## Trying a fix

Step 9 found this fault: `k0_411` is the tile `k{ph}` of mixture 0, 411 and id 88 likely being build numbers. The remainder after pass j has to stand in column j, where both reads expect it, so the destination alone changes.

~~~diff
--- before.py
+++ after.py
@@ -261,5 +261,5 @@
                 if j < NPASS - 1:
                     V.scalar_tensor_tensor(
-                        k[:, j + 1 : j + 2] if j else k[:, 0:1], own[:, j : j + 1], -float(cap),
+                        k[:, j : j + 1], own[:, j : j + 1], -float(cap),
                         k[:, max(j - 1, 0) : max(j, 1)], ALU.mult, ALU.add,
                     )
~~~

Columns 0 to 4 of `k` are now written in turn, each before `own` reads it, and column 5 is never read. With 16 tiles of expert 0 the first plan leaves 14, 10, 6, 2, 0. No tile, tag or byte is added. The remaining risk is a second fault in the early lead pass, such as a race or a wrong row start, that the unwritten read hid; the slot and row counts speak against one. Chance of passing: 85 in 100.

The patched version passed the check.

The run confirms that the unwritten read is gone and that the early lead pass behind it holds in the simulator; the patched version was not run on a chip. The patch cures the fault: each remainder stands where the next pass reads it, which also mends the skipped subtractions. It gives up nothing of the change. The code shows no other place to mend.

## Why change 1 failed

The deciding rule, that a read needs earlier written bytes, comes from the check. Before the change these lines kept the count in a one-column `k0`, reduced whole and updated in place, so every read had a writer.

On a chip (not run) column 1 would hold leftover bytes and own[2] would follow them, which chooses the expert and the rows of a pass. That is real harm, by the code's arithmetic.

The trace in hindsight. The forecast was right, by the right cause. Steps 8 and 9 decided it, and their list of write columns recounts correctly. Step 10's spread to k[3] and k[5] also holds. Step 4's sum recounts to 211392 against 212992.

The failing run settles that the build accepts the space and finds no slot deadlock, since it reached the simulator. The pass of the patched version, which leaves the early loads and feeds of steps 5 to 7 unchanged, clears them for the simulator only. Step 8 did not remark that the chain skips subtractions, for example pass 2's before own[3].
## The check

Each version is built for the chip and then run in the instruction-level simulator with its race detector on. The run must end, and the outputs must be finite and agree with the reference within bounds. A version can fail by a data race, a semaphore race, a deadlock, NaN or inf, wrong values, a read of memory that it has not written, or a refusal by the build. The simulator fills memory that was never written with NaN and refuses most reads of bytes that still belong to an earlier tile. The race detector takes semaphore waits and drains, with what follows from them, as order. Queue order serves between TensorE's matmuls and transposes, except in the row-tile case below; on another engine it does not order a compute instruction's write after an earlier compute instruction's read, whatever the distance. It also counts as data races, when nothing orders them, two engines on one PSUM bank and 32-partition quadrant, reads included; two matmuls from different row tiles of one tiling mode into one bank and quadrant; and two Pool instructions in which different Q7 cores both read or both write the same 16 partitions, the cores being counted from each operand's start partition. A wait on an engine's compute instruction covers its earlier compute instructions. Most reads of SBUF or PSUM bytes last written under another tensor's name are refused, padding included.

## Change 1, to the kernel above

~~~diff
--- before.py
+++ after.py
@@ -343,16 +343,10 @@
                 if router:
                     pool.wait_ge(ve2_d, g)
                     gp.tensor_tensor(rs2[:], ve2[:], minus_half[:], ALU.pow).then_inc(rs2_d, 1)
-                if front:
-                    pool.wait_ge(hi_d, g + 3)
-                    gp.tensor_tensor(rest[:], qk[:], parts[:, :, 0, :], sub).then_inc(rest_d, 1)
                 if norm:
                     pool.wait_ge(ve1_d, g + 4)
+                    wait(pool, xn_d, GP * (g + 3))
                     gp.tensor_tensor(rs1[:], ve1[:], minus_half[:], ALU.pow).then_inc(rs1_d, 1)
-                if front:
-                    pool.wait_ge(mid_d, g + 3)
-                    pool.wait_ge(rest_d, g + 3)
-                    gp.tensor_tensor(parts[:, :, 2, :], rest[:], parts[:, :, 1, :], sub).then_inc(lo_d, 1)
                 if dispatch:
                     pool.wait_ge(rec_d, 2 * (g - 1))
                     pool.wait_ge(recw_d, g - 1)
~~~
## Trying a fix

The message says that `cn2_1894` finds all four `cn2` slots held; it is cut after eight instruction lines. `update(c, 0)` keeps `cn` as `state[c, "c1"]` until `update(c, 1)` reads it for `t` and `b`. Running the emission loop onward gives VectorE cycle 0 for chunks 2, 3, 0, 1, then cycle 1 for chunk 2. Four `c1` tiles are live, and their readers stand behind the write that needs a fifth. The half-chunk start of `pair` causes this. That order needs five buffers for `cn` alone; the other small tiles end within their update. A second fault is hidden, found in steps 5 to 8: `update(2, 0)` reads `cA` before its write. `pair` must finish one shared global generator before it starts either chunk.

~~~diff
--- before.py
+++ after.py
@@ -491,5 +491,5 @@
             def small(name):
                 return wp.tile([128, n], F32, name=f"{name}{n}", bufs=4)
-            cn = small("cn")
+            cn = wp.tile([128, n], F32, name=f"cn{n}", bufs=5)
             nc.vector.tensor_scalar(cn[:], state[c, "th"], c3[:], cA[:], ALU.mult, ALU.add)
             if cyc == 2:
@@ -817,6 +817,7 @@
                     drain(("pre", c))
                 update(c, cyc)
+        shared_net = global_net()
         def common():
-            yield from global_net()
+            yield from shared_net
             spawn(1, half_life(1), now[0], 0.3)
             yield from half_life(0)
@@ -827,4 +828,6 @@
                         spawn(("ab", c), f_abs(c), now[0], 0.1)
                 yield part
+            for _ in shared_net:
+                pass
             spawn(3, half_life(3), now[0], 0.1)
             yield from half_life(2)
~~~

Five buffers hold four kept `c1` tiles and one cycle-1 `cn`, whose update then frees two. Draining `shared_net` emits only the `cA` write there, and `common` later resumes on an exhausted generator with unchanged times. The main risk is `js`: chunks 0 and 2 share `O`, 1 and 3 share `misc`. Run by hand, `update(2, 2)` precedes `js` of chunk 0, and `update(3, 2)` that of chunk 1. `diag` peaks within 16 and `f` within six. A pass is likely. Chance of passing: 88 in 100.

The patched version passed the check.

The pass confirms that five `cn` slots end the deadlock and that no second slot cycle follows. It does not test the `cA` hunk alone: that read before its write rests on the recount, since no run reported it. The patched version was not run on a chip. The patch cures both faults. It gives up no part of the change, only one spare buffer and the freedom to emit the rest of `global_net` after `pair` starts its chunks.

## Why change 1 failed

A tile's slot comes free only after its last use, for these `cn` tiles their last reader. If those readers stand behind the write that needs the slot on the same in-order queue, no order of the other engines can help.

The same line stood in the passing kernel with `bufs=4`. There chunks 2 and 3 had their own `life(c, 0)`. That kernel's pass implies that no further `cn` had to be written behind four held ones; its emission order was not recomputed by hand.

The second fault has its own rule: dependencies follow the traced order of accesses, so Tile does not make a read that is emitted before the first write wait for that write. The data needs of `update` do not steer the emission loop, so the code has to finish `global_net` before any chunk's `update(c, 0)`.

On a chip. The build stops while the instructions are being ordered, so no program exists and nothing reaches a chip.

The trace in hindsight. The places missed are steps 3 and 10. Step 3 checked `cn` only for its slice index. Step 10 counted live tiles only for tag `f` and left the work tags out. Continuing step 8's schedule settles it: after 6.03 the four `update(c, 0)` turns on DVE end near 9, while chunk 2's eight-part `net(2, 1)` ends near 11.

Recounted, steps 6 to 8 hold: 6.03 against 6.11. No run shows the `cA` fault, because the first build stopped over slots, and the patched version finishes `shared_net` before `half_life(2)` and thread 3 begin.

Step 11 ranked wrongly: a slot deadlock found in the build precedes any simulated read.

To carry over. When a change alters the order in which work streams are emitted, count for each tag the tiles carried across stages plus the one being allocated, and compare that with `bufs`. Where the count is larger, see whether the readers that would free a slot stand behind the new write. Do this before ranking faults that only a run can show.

...

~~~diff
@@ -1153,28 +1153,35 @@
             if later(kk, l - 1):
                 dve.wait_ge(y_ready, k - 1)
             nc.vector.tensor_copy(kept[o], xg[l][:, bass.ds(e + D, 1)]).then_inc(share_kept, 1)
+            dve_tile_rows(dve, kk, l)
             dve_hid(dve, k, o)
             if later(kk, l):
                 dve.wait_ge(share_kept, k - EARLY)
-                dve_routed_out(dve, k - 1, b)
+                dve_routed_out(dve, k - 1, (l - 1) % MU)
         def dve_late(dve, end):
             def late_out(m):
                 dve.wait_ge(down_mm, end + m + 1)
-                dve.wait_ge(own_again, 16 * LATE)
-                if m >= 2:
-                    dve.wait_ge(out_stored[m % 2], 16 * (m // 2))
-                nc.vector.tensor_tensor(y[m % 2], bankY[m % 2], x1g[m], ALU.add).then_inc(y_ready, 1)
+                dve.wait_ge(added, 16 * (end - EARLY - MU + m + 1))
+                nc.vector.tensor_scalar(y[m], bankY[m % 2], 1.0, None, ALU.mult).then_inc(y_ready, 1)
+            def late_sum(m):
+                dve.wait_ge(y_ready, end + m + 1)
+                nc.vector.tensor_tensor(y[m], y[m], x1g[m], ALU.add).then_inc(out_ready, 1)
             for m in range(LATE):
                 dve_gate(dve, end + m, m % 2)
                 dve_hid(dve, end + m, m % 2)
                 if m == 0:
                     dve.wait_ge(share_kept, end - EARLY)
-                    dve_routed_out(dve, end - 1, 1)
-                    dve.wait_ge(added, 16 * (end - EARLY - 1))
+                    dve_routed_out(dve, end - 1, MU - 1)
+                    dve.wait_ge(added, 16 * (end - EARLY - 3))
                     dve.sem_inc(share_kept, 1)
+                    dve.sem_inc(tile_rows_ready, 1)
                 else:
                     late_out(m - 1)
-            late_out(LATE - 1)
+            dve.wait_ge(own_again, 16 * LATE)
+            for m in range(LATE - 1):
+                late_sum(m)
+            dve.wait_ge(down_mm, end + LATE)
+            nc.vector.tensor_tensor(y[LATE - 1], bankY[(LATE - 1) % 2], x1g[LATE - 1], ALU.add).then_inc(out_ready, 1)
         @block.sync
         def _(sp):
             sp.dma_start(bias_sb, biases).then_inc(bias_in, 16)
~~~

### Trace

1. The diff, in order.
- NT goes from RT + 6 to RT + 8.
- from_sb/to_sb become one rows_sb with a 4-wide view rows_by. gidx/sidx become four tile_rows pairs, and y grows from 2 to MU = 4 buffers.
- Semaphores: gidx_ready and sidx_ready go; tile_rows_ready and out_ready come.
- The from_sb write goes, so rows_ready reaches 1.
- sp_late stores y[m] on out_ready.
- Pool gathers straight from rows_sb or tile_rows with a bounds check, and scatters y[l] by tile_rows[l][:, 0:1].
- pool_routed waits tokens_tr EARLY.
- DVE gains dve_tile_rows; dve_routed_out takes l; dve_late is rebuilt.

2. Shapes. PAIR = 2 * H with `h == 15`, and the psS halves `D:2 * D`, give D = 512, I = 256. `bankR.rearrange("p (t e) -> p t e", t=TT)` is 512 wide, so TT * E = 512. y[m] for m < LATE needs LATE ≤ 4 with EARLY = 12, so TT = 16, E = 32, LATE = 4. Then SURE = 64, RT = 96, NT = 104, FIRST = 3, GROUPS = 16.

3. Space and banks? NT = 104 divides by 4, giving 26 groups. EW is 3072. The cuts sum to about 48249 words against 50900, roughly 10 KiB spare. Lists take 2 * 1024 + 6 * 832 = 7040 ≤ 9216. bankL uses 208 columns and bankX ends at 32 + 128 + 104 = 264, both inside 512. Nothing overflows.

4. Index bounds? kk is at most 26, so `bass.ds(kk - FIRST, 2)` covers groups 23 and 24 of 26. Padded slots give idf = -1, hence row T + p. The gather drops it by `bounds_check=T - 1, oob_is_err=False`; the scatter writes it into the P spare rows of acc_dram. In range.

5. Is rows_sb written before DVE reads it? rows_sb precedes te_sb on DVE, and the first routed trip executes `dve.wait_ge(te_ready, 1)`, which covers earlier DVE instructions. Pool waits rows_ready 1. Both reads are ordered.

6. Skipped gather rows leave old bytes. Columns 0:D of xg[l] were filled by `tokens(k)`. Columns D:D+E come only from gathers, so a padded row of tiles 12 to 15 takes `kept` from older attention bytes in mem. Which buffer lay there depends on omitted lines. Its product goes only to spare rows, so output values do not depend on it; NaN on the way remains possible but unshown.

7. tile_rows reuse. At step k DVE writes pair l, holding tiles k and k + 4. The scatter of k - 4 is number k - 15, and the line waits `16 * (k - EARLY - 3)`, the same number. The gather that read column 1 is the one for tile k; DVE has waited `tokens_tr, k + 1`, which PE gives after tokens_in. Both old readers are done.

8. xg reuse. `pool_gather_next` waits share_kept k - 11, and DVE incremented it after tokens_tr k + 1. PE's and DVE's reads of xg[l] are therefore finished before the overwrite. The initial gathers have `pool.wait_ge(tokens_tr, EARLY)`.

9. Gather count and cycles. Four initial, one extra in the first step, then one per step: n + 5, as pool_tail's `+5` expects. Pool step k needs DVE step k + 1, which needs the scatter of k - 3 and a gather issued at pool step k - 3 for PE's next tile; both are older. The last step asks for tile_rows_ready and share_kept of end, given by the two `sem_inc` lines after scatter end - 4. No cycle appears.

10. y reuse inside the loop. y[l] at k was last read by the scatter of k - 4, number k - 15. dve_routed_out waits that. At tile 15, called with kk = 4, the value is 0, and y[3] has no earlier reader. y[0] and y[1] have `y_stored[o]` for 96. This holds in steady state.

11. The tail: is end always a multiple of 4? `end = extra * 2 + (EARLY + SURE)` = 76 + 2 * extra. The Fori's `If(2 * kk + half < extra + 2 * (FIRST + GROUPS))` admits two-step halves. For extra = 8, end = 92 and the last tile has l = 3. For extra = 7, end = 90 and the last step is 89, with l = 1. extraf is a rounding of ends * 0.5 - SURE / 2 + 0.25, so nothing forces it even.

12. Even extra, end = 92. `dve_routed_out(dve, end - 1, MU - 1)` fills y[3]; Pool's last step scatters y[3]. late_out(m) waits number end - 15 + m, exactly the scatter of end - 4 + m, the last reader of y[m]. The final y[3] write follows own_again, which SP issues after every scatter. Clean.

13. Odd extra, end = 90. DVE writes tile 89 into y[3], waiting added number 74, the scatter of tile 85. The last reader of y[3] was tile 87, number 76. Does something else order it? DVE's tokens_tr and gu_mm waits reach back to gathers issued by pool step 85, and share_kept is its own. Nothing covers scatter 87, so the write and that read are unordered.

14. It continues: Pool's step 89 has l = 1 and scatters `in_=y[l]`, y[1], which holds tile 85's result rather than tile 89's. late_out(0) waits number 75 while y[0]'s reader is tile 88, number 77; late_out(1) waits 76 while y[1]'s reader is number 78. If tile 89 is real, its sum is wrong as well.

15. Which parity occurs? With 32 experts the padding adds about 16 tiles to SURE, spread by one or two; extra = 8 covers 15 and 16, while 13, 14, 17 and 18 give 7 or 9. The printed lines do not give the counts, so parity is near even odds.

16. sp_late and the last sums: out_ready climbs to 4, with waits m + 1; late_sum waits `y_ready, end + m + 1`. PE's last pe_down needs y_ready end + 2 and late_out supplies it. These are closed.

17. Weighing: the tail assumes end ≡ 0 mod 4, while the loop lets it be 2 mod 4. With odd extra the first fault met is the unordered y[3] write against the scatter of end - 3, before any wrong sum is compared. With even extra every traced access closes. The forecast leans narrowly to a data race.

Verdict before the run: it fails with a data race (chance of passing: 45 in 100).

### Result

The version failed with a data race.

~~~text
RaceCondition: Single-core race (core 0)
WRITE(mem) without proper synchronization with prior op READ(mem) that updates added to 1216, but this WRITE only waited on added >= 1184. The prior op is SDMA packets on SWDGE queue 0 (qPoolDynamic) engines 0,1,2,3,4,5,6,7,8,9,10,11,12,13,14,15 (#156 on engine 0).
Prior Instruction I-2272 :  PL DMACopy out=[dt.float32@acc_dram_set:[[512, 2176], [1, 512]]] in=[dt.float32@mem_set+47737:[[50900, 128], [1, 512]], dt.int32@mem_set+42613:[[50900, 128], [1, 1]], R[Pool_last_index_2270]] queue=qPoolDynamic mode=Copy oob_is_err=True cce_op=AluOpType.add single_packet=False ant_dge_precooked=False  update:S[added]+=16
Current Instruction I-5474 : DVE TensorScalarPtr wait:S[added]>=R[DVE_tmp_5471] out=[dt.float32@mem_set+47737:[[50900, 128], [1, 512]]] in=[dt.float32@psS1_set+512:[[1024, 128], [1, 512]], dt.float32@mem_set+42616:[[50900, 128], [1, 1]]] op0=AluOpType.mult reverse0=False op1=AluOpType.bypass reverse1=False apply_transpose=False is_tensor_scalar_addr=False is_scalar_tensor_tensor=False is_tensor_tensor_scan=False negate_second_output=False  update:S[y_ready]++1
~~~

■ **Activity**: Each line in the listing above from the one containing "6. Skipped gather" through the one containing "8. xg reuse." should be repeated exactly, and no other line.

■ **Answer space**:
6. Skipped gather rows leave old bytes. Columns 0:D of xg[l] were filled by `tokens(k)`. Columns D:D+E come only from gathers, so a padded row of tiles 12 to 15 takes `kept` from older attention bytes in mem. Which buffer lay there depends on omitted lines. Its product goes only to spare rows, so output values do not depend on it; NaN on the way remains possible but unshown.

7. tile_rows reuse. At step k DVE writes pair l, holding tiles k and k + 4. The scatter of k - 4 is number k - 15, and the line waits `16 * (k - EARLY - 3)`, the same number. The gather that read column 1 is the one for tile k; DVE has waited `tokens_tr, k + 1`, which PE gives after tokens_in. Both old readers are done.

8. xg reuse. `pool_gather_next` waits share_kept k - 11, and DVE incremented it after tokens_tr k + 1. PE's and DVE's reads of xg[l] are therefore finished before the overwrite. The initial gathers have `pool.wait_ge(tokens_tr, EARLY)`.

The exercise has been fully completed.